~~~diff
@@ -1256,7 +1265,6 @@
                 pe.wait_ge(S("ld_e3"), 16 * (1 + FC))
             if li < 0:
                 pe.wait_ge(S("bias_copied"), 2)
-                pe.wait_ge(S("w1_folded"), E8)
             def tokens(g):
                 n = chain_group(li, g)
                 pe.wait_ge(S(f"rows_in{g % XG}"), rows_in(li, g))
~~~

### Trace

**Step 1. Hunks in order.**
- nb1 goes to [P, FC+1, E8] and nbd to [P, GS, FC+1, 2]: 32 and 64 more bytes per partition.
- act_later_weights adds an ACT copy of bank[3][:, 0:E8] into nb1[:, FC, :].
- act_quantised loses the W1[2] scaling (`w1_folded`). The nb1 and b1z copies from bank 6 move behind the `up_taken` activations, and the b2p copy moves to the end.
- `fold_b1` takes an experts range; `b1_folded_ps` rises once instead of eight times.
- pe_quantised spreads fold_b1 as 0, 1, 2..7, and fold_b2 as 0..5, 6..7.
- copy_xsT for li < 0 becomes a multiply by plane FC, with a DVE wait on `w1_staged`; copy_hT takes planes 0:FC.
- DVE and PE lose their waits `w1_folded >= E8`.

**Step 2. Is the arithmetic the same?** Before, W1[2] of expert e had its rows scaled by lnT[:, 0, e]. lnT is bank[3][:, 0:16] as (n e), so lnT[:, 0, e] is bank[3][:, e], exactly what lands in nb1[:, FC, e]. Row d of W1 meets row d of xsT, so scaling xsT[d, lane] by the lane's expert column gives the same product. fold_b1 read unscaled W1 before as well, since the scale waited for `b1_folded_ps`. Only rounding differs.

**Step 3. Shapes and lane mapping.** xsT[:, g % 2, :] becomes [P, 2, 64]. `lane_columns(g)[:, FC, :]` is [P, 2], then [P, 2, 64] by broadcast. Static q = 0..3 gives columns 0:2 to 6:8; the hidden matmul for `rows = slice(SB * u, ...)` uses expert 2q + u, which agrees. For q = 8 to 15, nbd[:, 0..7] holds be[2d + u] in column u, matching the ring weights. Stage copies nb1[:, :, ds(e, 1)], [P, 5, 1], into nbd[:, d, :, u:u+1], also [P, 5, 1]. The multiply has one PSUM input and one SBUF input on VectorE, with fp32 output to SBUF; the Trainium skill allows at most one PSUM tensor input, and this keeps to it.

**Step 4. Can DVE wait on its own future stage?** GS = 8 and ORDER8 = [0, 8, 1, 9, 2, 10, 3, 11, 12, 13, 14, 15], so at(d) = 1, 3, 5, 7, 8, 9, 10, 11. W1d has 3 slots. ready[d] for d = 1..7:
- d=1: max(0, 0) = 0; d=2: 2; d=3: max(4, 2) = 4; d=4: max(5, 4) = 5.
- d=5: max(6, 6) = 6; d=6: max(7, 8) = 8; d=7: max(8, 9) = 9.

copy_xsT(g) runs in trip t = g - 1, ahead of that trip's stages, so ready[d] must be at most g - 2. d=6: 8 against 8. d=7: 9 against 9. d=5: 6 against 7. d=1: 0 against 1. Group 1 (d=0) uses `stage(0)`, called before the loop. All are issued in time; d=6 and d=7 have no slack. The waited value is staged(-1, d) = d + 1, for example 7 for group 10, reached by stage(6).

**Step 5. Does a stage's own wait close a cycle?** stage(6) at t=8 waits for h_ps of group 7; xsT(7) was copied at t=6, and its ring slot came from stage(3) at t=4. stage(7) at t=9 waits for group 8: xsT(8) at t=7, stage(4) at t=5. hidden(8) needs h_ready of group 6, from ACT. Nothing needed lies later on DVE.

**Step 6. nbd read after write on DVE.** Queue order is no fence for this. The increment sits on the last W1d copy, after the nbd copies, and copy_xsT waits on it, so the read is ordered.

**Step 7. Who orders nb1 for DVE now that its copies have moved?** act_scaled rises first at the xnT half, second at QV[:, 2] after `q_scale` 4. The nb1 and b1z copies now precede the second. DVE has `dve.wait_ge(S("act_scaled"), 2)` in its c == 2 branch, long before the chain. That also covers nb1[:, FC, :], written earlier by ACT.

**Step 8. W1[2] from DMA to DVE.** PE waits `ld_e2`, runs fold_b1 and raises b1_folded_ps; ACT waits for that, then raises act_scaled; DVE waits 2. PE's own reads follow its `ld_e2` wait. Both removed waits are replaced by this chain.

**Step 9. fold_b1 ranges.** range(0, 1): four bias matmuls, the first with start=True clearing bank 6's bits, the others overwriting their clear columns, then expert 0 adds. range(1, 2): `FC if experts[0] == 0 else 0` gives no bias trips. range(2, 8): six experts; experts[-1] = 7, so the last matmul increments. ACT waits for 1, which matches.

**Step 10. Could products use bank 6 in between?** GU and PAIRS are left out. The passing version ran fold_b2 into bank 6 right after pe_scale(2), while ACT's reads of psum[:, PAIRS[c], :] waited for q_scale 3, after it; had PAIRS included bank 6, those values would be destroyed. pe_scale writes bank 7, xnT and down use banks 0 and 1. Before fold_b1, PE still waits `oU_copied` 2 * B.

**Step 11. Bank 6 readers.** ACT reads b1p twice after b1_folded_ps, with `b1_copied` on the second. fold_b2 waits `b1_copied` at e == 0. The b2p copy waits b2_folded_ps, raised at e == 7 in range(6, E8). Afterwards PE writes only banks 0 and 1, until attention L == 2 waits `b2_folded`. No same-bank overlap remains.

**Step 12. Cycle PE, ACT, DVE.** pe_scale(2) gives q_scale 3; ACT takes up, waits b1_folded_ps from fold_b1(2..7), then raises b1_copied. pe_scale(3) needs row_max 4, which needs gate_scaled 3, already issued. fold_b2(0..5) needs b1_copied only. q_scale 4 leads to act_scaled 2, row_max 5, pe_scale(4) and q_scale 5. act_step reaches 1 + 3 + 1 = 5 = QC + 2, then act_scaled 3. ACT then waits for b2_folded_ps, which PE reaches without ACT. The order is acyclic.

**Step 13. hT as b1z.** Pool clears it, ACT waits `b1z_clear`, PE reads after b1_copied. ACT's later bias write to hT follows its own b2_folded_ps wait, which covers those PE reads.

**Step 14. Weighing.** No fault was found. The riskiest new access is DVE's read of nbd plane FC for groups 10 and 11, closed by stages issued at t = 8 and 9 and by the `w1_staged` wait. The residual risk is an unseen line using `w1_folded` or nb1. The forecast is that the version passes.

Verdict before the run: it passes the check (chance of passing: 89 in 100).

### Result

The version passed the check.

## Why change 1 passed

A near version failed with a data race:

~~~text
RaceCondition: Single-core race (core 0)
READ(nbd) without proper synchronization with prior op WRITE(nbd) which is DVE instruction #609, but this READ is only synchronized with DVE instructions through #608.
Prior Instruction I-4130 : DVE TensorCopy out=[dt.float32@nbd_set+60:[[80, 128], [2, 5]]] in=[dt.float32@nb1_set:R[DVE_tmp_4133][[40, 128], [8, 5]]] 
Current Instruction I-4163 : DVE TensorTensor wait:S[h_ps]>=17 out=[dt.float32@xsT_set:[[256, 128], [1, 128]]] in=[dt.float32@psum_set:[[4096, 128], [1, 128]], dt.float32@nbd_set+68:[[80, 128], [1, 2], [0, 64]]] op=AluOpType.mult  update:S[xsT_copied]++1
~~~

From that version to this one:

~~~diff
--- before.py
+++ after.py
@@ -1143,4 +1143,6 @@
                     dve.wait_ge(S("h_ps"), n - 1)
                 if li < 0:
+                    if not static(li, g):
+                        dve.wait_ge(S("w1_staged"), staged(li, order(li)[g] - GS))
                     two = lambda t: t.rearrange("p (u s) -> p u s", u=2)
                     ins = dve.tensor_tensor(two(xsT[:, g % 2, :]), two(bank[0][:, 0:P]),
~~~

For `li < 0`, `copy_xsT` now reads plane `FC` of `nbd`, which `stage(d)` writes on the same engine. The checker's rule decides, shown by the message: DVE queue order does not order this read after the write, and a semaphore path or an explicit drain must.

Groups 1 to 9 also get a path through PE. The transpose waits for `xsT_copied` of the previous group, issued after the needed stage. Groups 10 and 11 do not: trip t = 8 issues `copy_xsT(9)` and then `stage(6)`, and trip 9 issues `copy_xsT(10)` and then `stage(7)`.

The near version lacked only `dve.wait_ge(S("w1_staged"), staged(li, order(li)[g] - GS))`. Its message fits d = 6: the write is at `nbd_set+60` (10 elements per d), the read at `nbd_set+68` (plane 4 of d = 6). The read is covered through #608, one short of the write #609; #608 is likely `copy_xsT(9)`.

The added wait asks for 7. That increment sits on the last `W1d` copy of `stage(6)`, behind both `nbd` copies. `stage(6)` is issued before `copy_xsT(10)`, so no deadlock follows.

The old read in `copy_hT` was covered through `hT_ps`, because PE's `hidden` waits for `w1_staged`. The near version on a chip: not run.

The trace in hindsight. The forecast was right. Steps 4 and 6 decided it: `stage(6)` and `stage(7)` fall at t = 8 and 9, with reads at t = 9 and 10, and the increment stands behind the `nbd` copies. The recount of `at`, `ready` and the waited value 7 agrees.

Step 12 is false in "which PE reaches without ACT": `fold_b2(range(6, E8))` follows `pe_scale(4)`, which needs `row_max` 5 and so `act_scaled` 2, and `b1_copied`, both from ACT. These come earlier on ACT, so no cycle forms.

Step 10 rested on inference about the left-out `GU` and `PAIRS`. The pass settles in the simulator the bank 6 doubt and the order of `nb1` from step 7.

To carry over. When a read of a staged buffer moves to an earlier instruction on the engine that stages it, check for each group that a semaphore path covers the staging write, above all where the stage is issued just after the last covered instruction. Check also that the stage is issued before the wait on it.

---

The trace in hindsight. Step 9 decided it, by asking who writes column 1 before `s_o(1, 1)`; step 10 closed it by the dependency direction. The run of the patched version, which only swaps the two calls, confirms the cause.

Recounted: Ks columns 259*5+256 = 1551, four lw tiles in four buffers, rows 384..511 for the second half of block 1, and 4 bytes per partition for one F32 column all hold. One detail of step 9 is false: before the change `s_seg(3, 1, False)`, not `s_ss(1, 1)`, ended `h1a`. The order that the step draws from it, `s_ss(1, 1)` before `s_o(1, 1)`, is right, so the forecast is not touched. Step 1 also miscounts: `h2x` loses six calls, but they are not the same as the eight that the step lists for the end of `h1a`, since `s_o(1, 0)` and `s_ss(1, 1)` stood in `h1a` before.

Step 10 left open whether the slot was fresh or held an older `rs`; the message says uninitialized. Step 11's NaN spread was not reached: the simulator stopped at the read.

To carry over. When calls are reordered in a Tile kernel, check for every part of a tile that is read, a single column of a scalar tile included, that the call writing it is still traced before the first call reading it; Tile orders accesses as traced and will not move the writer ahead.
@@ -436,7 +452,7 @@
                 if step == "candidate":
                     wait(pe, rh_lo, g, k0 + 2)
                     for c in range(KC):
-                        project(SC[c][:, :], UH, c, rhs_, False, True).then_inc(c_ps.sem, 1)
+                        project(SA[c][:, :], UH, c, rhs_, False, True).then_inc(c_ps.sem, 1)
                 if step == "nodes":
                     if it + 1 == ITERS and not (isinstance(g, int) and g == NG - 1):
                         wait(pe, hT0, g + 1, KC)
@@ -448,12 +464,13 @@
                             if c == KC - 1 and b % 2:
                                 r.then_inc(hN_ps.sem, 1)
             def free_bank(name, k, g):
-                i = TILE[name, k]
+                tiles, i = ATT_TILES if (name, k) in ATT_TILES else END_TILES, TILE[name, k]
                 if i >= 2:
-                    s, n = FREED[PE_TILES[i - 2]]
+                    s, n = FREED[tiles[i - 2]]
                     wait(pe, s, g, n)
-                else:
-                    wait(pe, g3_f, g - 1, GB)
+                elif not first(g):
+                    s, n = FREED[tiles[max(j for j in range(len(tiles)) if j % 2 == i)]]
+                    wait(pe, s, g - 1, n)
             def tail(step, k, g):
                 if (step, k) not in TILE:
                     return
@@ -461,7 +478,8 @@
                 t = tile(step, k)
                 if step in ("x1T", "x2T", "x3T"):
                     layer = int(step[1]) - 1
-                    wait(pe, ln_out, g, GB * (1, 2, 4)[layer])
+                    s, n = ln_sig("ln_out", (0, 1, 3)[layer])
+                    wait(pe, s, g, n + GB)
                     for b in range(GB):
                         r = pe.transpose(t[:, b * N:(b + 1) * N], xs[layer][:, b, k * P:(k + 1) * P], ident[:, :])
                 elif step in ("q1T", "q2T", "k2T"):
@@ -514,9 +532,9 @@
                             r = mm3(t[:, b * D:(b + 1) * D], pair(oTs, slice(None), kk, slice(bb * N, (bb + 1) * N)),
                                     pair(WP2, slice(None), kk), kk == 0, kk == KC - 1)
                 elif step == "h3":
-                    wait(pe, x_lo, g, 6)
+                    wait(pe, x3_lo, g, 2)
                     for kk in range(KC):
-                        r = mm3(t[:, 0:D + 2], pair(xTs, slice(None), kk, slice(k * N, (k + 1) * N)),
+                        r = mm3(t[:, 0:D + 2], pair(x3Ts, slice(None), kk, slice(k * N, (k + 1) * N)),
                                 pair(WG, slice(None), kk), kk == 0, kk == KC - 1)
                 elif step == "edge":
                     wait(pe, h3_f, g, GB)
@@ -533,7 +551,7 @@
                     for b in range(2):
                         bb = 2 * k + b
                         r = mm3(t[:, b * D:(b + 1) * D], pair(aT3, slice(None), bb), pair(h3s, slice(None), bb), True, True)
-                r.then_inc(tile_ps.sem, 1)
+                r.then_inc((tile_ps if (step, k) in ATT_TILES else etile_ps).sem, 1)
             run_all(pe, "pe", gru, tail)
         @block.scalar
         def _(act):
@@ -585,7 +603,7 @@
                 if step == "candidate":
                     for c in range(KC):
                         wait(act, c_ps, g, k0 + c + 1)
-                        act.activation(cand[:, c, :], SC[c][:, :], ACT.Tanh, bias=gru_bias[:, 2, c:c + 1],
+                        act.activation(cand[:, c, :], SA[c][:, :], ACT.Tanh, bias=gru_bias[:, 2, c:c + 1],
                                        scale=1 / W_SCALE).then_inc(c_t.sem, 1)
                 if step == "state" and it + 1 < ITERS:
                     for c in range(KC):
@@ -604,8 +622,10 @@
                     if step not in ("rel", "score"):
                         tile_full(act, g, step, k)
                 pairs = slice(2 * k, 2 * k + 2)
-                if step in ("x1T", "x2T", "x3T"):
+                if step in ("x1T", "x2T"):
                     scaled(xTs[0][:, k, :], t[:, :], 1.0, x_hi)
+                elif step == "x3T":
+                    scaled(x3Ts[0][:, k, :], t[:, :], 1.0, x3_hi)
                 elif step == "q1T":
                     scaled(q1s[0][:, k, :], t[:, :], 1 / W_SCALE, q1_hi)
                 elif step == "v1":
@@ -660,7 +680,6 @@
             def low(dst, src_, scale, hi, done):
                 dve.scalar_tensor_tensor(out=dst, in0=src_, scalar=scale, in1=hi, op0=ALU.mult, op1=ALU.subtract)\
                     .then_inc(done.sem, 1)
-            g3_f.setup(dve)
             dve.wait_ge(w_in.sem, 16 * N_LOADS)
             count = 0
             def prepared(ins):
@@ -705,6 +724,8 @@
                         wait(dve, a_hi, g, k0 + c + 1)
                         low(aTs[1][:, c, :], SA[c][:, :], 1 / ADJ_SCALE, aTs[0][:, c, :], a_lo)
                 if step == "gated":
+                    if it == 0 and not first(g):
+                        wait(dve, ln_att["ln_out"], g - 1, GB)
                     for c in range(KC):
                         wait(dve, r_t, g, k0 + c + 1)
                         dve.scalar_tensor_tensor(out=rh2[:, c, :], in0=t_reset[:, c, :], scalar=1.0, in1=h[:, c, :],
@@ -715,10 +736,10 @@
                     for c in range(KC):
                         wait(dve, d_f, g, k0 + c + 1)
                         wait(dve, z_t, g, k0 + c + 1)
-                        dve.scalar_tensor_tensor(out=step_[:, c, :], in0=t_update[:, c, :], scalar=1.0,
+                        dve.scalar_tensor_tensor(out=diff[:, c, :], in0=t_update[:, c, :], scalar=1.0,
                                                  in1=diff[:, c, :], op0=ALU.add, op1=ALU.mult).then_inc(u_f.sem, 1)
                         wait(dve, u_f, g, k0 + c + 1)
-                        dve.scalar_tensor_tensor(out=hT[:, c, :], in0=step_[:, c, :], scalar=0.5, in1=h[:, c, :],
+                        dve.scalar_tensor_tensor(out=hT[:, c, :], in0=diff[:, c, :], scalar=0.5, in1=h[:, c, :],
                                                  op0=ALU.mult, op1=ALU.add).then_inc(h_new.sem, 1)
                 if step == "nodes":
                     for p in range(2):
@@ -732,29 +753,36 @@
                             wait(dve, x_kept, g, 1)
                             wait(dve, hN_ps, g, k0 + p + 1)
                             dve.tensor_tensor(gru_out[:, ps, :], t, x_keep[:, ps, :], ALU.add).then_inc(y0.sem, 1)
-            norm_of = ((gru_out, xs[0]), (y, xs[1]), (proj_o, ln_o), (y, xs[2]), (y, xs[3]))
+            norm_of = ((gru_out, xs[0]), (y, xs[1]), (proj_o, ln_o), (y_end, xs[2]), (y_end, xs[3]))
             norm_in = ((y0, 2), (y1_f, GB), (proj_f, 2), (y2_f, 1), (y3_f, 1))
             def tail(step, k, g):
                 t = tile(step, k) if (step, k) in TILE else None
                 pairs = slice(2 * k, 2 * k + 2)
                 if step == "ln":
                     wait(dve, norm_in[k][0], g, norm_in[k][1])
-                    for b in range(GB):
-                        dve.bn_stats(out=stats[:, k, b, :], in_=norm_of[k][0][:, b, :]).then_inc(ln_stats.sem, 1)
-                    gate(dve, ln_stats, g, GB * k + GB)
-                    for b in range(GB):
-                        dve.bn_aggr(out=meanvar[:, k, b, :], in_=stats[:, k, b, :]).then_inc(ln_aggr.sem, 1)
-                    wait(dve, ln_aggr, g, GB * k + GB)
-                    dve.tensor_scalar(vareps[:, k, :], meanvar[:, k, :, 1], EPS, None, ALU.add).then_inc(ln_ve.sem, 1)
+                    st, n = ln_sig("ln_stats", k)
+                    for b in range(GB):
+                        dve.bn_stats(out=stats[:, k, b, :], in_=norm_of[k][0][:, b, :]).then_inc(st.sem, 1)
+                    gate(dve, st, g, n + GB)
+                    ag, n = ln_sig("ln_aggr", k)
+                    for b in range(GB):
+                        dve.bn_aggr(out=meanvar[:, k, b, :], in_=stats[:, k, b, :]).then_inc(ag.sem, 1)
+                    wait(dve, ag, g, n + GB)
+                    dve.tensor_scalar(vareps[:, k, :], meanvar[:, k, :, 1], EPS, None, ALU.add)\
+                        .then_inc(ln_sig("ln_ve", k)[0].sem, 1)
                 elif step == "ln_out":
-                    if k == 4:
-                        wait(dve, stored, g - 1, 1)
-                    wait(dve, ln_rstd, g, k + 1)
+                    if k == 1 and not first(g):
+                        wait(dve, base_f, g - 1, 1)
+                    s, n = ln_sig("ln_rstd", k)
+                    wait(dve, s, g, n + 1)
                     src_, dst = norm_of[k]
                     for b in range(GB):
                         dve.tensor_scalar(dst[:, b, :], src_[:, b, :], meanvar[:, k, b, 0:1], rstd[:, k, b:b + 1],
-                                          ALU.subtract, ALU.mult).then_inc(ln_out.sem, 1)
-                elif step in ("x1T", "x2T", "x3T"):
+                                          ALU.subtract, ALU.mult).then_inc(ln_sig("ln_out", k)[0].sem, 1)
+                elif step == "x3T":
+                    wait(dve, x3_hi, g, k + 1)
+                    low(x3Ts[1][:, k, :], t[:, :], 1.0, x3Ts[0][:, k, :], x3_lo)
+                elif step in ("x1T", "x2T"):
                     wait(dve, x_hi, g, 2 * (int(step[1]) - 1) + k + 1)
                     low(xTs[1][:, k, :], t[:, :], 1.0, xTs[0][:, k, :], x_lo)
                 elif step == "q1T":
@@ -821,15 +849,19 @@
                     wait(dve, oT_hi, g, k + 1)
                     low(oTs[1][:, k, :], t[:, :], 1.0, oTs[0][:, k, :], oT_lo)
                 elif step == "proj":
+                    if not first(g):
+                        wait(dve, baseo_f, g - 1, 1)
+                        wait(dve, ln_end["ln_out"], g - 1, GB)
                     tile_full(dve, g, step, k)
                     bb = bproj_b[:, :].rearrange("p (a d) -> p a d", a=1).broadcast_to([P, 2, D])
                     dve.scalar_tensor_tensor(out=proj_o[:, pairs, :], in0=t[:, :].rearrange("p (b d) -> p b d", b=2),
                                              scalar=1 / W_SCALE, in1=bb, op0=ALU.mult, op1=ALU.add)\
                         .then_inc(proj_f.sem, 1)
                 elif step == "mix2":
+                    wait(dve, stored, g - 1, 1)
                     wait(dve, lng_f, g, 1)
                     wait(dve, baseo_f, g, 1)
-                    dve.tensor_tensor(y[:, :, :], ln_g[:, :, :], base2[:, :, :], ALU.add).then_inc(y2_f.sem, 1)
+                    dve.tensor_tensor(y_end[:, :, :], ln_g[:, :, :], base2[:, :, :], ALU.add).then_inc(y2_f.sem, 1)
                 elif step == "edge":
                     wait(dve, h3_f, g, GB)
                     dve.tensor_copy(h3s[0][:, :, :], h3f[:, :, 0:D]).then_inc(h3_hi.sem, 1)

**Work request**
What is needed is a verbatim copy of every line in the records above from the one containing "- d=1: max(0, 0)" down to the one containing "read is ordered.", both included, and nothing more.

**Solution to the problem**
- d=1: max(0, 0) = 0; d=2: 2; d=3: max(4, 2) = 4; d=4: max(5, 4) = 5.
- d=5: max(6, 6) = 6; d=6: max(7, 8) = 8; d=7: max(8, 9) = 9.

copy_xsT(g) runs in trip t = g - 1, ahead of that trip's stages, so ready[d] must be at most g - 2. d=6: 8 against 8. d=7: 9 against 9. d=5: 6 against 7. d=1: 0 against 1. Group 1 (d=0) uses `stage(0)`, called before the loop. All are issued in time; d=6 and d=7 have no slack. The waited value is staged(-1, d) = d + 1, for example 7 for group 10, reached by stage(6).

**Step 5. Does a stage's own wait close a cycle?** stage(6) at t=8 waits for h_ps of group 7; xsT(7) was copied at t=6, and its ring slot came from stage(3) at t=4. stage(7) at t=9 waits for group 8: xsT(8) at t=7, stage(4) at t=5. hidden(8) needs h_ready of group 6, from ACT. Nothing needed lies later on DVE.

**Step 6. nbd read after write on DVE.** Queue order is no fence for this. The increment sits on the last W1d copy, after the nbd copies, and copy_xsT waits on it, so the read is ordered.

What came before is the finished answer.